Monsieur est un jeune homme indécis. Il vit sa vie sans vraiment y participer. Il flotte sur les événements qui le guident. Une promotion. Des rencontres. Une fiancée. Qui part. Un voisin. Qui lui demande de collaborer à l'écriture d'un livre sur la géologie. Il ne sait pas dire non. Doit fuir son appartement pour ne plus écrire. Monsieur peut-il prendre enfin les commandes de sa vie ?

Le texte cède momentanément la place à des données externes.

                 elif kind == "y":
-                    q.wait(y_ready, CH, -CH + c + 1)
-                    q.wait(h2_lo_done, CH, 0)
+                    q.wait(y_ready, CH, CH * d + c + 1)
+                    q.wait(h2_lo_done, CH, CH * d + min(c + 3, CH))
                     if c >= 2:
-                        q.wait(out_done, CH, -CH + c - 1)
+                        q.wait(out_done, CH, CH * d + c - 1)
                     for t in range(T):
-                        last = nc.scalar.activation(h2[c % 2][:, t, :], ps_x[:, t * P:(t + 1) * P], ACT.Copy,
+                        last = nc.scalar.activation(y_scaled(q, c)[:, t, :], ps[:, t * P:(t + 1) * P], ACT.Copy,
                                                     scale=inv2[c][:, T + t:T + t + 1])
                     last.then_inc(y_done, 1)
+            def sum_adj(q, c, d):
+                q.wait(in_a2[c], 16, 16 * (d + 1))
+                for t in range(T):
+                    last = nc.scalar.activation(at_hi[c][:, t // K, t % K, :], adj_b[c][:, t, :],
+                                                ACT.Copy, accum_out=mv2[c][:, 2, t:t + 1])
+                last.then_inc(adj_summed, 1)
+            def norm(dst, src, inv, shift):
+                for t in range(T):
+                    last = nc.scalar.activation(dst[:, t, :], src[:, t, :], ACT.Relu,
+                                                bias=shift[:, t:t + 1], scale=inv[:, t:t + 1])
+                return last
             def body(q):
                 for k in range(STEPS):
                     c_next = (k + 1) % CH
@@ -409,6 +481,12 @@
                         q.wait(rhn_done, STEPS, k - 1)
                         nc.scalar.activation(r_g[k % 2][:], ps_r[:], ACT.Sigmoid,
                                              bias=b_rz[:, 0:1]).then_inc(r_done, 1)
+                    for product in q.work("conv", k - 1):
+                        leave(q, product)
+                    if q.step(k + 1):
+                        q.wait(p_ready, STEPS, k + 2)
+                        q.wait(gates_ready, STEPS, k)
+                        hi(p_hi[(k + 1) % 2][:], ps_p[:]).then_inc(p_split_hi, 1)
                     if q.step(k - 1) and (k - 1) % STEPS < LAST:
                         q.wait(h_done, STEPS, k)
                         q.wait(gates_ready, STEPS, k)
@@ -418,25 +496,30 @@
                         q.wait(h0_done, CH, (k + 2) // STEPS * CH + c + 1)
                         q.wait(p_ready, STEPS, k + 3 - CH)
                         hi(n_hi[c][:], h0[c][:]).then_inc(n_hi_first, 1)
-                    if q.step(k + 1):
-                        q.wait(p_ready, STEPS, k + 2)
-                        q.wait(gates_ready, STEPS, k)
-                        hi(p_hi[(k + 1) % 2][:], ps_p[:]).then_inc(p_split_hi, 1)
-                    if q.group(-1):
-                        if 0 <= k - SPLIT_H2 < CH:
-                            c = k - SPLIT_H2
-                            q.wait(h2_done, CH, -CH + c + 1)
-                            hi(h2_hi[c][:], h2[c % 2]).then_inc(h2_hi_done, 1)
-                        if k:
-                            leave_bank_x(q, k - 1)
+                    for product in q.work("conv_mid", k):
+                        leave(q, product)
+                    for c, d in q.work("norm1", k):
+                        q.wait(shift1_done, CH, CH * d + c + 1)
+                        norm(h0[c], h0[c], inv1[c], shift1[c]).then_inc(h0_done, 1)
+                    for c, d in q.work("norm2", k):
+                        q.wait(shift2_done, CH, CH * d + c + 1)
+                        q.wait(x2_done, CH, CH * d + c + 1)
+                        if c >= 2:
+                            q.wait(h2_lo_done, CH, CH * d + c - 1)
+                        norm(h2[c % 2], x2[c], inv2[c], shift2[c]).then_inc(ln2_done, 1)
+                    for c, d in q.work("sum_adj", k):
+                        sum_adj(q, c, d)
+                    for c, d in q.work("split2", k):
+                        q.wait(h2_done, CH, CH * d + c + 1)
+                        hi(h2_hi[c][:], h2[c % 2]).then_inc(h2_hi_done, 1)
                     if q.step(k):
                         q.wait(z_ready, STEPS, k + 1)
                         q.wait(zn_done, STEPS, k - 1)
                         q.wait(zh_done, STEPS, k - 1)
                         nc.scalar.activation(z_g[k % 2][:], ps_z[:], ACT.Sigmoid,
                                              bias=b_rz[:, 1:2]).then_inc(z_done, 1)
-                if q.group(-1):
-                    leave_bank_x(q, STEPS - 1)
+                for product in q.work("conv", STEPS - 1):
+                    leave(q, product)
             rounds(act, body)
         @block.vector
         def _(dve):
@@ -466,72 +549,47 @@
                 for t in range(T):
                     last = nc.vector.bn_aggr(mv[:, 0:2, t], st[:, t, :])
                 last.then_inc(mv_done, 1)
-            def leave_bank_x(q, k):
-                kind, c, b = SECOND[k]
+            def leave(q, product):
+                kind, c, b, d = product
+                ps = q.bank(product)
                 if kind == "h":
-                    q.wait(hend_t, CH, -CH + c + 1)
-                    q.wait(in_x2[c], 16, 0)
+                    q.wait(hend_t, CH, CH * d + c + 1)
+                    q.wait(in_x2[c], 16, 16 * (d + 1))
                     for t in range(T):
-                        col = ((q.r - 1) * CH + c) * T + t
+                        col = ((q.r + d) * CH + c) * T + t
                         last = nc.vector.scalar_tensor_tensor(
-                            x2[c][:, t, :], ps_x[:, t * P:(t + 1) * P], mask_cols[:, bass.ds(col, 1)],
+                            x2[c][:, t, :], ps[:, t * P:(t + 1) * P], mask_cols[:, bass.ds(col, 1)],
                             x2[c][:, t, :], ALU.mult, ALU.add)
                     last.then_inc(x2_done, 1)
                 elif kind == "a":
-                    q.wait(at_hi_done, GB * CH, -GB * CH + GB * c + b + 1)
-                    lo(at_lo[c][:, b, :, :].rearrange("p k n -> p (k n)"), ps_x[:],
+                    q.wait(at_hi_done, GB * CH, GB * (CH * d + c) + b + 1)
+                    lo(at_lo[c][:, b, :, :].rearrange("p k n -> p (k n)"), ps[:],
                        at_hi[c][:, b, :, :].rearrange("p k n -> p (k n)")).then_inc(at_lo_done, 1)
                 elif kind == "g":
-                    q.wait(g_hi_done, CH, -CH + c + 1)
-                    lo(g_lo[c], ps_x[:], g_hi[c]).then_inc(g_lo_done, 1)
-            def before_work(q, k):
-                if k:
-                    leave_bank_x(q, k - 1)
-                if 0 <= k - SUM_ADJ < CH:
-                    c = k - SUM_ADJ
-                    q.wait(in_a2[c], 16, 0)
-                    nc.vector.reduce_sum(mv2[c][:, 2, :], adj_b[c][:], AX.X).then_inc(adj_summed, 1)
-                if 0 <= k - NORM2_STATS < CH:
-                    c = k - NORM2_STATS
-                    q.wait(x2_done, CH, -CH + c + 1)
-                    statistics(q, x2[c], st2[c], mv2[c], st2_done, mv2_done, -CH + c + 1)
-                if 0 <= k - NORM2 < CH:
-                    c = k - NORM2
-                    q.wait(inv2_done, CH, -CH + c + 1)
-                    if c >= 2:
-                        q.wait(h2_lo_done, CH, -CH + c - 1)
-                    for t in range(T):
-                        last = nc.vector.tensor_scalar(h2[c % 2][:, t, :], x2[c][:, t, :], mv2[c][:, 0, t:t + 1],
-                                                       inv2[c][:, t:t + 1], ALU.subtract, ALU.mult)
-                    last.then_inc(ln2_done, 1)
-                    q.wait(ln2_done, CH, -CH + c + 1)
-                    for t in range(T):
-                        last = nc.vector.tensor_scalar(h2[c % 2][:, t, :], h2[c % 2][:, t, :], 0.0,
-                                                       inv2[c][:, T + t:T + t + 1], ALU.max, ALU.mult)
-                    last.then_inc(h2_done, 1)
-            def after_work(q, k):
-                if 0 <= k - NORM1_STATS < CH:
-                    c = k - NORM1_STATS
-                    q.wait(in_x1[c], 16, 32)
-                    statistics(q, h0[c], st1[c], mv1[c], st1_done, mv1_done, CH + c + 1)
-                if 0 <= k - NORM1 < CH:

Je continue ma découverte du monde de JP Toussaint par son deuxième roman, Monsieur, dont le moins que je puisse dire, c'est d'une part qu'il m'a emballé et d'autre part que l'auteur a décidément un univers bien à lui. Comme je le dis dans ma présentation, Monsieur, qu'on ne connaîtra que sous ce nom, est un jeune homme qui ne prend aucune décision, qui ne rêve que d'être la discrétion même. Il se cache derrière sa responsable au travail, ne sait pas dire non à son voisin qui l'oblige donc à collaborer à l'écriture de son bouquin, et lorsqu'il réussit à s'échapper, c'est pour tomber dans une famille dans laquelle il doit donner des cours au fils. Monsieur vit à l'économie, bouge, parle le moins possible, ne se fait pas remarquer, n'a pas de volonté ni de désir, ne sait pas prendre de décision. Lorsqu'il est au restaurant avec une femme, par exemple, il ne sait qui doit payer l'addition, "Finalement, proposant de couper la poire en deux, Monsieur, ne s'en sortant pas, suggéra de diviser l'addition en quatre et de payer lui-même trois parts (c'est le plus simple, dit-il, d'une assez grande élégance mathématique en tout cas)." (p.108)

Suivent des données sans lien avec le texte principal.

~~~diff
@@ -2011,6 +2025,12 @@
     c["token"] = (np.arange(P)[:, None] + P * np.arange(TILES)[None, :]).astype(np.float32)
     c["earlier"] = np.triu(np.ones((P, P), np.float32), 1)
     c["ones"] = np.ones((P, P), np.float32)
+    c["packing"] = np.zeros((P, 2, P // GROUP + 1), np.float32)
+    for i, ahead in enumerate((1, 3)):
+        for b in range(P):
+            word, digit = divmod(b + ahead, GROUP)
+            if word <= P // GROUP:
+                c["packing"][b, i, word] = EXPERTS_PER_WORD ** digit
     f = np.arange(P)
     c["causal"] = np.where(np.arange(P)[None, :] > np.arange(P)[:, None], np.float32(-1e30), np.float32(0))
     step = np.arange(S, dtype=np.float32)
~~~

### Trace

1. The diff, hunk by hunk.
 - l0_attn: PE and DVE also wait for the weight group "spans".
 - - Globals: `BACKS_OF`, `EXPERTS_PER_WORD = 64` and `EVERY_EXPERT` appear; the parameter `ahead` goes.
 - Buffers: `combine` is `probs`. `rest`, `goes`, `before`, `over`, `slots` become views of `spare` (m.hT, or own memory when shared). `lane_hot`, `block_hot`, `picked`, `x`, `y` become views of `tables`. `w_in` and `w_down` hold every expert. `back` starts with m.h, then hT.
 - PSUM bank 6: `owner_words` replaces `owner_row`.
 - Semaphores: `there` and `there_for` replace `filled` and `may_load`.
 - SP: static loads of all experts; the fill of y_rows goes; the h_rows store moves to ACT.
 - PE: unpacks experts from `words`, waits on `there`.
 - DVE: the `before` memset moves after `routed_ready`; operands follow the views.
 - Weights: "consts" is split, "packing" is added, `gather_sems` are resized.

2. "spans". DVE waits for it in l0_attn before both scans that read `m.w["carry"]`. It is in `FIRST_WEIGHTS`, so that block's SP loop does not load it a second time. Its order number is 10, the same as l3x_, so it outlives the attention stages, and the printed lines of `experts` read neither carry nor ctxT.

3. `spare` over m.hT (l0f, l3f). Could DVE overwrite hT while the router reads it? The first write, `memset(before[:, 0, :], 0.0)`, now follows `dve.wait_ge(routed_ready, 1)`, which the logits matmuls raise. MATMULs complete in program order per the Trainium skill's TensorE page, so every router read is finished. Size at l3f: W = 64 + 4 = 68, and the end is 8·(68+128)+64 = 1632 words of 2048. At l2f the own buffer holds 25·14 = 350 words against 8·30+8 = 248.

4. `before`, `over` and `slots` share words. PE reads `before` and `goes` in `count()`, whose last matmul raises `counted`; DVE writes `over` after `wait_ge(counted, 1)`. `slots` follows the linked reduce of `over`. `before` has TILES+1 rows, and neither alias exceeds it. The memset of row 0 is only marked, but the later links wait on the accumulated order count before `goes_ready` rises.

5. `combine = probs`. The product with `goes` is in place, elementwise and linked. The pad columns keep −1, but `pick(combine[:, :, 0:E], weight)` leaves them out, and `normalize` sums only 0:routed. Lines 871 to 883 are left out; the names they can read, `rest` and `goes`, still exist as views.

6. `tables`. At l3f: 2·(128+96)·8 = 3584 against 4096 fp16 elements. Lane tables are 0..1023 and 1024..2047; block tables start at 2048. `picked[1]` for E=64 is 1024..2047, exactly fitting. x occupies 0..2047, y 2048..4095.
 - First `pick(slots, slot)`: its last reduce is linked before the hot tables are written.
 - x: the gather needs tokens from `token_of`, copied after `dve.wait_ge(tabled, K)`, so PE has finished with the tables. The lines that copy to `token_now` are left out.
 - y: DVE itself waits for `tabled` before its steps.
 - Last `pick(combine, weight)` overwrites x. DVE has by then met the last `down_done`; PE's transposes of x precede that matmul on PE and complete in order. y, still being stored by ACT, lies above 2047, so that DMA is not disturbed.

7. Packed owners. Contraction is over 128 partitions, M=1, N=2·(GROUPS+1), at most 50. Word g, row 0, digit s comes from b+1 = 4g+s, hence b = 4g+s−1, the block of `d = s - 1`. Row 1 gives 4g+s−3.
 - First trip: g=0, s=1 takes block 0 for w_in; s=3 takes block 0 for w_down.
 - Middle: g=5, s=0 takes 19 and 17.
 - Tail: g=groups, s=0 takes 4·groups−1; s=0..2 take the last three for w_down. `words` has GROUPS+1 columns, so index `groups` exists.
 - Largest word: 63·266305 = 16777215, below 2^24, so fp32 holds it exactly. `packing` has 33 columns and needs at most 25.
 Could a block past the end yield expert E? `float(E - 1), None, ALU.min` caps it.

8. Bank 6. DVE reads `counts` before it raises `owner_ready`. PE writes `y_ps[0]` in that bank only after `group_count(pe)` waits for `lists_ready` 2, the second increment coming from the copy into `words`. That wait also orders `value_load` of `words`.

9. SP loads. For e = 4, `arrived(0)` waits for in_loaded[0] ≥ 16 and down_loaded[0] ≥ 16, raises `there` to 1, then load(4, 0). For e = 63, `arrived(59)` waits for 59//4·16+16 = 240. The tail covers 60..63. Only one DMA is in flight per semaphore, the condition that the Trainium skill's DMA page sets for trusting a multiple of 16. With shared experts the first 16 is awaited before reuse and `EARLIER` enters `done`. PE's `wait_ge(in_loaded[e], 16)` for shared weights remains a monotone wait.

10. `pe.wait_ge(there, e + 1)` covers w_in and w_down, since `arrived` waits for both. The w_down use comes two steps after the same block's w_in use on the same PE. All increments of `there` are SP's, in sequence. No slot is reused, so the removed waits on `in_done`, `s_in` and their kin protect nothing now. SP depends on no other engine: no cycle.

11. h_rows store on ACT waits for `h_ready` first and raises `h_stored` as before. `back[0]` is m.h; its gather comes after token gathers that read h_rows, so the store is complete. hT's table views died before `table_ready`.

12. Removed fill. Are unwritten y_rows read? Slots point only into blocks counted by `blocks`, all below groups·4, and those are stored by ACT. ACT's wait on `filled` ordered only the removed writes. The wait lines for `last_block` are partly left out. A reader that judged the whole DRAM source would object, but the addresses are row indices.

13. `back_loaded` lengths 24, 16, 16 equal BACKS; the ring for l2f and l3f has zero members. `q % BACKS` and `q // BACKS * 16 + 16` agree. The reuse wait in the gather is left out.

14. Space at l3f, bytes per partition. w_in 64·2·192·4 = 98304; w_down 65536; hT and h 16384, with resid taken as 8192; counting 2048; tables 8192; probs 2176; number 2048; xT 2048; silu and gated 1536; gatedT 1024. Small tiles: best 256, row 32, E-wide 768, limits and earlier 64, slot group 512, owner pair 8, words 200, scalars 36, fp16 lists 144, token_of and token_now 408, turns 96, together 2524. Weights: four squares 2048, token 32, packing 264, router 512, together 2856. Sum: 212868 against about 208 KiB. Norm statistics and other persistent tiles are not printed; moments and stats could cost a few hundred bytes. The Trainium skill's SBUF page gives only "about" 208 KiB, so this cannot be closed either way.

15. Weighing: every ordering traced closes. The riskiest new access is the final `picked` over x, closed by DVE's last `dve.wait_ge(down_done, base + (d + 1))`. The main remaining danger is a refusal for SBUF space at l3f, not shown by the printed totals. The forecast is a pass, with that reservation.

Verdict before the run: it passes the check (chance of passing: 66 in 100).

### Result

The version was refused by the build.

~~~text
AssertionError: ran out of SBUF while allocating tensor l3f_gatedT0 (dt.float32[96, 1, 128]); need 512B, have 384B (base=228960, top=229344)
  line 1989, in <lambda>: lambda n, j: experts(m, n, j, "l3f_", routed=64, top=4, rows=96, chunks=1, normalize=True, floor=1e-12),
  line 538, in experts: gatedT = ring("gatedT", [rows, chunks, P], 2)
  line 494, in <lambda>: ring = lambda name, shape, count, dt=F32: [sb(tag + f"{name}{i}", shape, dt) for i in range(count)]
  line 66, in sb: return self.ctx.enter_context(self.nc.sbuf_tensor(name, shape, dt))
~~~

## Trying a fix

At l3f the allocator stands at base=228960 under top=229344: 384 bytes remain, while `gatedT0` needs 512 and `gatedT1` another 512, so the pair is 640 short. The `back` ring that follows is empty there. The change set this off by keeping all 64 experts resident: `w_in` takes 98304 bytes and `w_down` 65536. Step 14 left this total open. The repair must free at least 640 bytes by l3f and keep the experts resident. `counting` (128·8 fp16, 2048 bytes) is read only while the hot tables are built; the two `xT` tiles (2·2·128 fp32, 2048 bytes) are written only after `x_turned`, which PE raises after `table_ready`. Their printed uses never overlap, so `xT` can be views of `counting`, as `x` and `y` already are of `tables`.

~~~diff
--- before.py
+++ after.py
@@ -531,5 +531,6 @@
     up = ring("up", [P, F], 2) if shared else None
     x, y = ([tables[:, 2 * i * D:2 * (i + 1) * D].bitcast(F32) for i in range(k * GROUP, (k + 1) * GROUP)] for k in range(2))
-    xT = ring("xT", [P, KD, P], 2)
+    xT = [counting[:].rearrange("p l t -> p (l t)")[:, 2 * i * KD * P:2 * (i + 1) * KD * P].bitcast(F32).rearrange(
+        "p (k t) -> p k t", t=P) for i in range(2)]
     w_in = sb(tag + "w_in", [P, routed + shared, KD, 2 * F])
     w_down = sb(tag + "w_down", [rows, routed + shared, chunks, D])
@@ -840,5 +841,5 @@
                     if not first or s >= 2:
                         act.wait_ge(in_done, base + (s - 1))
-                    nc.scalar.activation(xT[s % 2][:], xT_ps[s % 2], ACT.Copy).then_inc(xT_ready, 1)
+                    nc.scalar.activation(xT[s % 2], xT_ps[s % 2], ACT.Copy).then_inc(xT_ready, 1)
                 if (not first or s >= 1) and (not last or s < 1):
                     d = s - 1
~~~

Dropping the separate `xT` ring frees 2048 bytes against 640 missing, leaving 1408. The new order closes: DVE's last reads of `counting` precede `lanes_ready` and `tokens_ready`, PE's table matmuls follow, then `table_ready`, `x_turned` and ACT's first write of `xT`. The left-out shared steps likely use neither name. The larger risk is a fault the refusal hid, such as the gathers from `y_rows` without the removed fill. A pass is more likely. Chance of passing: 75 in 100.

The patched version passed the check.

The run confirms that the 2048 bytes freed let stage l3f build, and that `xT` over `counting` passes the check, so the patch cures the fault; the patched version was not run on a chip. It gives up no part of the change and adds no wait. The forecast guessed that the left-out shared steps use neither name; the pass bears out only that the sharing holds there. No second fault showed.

Présenté comme cela, avec ce type de personnage, je sens bien que ce roman, ne va pas attirer les foules. Ennui et longueurs en perspective. Mais que nenni ! C'est tout le contraire. D’abord, il est court (111 pages), et ensuite, JP Toussaint crée une ambiance unique, entre l'absurde et le quotidien, entre le rêve et la triste réalité. Non dénué d'humour, c'est le récit jouissif de la plate vie de Monsieur, entrecoupé de passages drôles, décalés et d'extraits du livre qu'il tape à la machine, totalement imprévisibles -courts et incompréhensibles sauf par les amateurs de cailloux- : "L'or natif, que l'on trouve dans la nature à l'état de corps simple, est souvent finement disséminé dans la gangue quartzeuse des filons aurifères et dans les sulfures, la pyrite par exemple, le mispickel, deux i, la pirrotite, deux r deux i, et  la stibine -comme ça se prononce." (p.72). Vous ne comprenez pas ? N'aimez pas ? Moi, j'adore. Je me régale avec ce genre de parenthèses improbables, je rigole à les lire et les relire et même à les copier pour mon billet. En prime, je me délecte de l'écriture de JP Toussaint, phrases plutôt longues, travaillées, très ponctuées pour le rythme -ou l'absence d'icelui-, vocabulaire et tournures recherchés.

En faisant des recherches, je suis tombé sur le site de l'auteur, recensant ses livres et les films tirés de ceux-ci. La salle de bain (son premier roman dont je parle ici) est un film de John Lvoff, avec Tom Novembre. Monsieur est un film de l'auteur lui-même. Sur son site, on peut voir des extraits, et il me faut voir ces films absolument. Il y a du Tati là-dedans assurément. Compliment que l'on peut d'ailleurs étendre aux romans de JP Toussaint.